C'est ça, qu'on voulait, Sieur Astier ! C'est parce qu'on avait assez médiocrement accroché au précédent film, que l'on trainait nos savates (et guenilles) pour aller voir sa suite, et bien, il n'y a que les Perceval et Karadoc (les imbéciles) qui ne changent pas d'avis : on a vraiment bien aimé ce deuxième volet. Alors oui, il n'y a plus le susnommé
Sieur Perceval
(l'acteur raccroche la cape bleue, il en avait grooooos), mais on peut remarquer qu'Alexandre Astier a mis le paquet sur les personnages secondaires qui sont drôles, sans être jamais excessifs (Redouane Bougheraba est ici le vainqueur de la Grande Belette de Winchester : son personnage, allié à un Clovis Cornillac juste impeccable et un Guillaume Gallienne en excellente forme, nous a pondu un trio hilarant dont la "scène au château" a fait éclater de rire toute la salle). On le remarque d'emblée, Astier a fait du tri dans ses affaires : par la fenêtre, les fan-services abusifs, aux oubliettes, les phrases débilo-poussives pour faire rire à tout prix (ce qui était vraiment gênant, dans le film précédent), au pilori, les costumes incompréhensibles (ici, la sobriété et l'efficacité sont reines, comme Guenièvre, et ça fait du bien aux yeux). Pour les esgourdes aussi, Astier a prévu un hydromel requinquant : la BO est sublime, tire évidemment du côté de Star Wars à quelques moments (mais est-ce qu'on s'en plaint ? Certainement pas, insultez donc John Williams en face de nous, et il vous en cuira, maraud !).

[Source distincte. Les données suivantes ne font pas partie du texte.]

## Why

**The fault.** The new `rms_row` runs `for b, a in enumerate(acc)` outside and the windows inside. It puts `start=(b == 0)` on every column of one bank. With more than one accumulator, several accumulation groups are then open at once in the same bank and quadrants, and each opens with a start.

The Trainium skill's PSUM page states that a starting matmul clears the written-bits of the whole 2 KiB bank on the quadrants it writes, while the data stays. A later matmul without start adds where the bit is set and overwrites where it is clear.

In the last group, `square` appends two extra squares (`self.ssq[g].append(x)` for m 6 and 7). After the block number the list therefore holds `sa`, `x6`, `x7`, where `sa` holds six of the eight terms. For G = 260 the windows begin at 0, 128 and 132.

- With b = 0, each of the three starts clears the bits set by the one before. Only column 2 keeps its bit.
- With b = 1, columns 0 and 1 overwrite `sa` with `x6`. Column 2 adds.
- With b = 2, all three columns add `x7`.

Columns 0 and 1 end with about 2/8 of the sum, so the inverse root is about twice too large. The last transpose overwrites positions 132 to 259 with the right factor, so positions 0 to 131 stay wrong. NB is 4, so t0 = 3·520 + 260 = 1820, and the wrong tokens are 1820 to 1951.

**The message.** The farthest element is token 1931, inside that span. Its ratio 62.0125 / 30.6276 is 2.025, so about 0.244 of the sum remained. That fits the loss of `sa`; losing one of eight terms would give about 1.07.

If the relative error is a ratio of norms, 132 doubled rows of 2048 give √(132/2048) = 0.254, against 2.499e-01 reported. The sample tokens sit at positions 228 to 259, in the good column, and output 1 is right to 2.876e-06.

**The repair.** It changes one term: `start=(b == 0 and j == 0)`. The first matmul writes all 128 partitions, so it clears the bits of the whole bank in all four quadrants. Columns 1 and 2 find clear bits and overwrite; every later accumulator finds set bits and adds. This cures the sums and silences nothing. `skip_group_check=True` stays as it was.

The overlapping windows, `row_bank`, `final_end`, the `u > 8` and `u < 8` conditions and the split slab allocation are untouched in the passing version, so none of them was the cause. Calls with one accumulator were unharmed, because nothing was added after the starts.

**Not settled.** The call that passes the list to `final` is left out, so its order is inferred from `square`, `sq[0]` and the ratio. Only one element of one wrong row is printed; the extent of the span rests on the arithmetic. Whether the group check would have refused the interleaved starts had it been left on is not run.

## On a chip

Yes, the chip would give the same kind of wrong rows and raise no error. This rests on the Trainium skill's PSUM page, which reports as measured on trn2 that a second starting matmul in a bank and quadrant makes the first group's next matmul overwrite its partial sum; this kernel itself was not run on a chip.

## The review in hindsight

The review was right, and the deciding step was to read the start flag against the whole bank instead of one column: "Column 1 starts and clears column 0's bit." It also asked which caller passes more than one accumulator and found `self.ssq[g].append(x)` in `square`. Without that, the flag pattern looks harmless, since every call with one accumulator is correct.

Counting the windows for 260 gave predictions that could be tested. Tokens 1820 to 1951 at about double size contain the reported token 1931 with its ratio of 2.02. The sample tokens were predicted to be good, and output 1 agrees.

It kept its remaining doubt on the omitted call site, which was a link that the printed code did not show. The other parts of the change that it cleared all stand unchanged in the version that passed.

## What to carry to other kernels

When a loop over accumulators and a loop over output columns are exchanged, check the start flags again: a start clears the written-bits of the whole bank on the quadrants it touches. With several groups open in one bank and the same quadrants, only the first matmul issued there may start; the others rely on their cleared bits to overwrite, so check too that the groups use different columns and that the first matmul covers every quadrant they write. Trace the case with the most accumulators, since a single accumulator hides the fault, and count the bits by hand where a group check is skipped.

Que dire de l'intrigue, si ce n'est qu'on avance à pas prudents (seule la toute fin fonce à toute vitesse, avant cela on a surtout affaire à de petites quêtes rigolotes mais pas franchement utiles, voire même carrément inventées pour le besoin d'une blague), avec un climax final qui donne la furieuse envie de savoir la suite ! Dans ce deuxième opus pas parfait mais incroyablement plus abouti que le premier, on note quand même une meilleure utilisation de la Reine Guenièvre (son running-gag de la
surdité
nous a bien fait marrer, et la voir aux côtés
du Roi pour vivre l'aventure avec lui,
à la fin, cela a quelque chose d'inattendu et de très touchant), de l'équipe "enchanteurs" (encore une fois : on retrouve l'humour de la série à ses débuts, et ça fait un bien fou), de l'équipe "Karadoc" (gros coup de cœur pour la
réintégration divine
de la Dame du Lac : peut-on avouer qu'on a failli gueuler de plaisir, oui ?), et des nouvelles têtes plus jeunes. Alors oui, il y a beaucoup de troubadours moisis qui chantent haut et fort que les jeunes sont nuls, que seuls les anciens sont à garder, ces bardes-là de la nostalgie à la naphtaline qui ne supportent pas qu'on touche à leurs souvenirs... Eh bien non, ils sont peut-être assez dispensables (du fait de leurs quêtes inutiles), mais il y a quelques nouveaux qui nous ont fait du bien, du sang neuf comique à commencer par ces deux frangins qui essaient de
"se tuer, très calmement"
, celui qui a "un gourdin merdique" (la réplique nous a cueilli), et ces autres à la chasse au dragon, dont on est un peu moins convaincus, mais sans pour autant cracher sur l'inclusion de deux personnages féminins dans l'équipe de la Nouvelle Table Ronde. Que les troubadours vieillots gardent leur crincrin, de notre côté on adore les personnages secondaires (le trio d'espions nous a fait vraiment rire), et sans en dévoiler davantage sur cette belle (et mille fois meilleure) aventure que Sieur Astier nous a adressée dans ce deuxième volet, l'on s'en va la lame au vent et la chausse bien ficelée, en quête du troisième opus qui nous tarde déjà.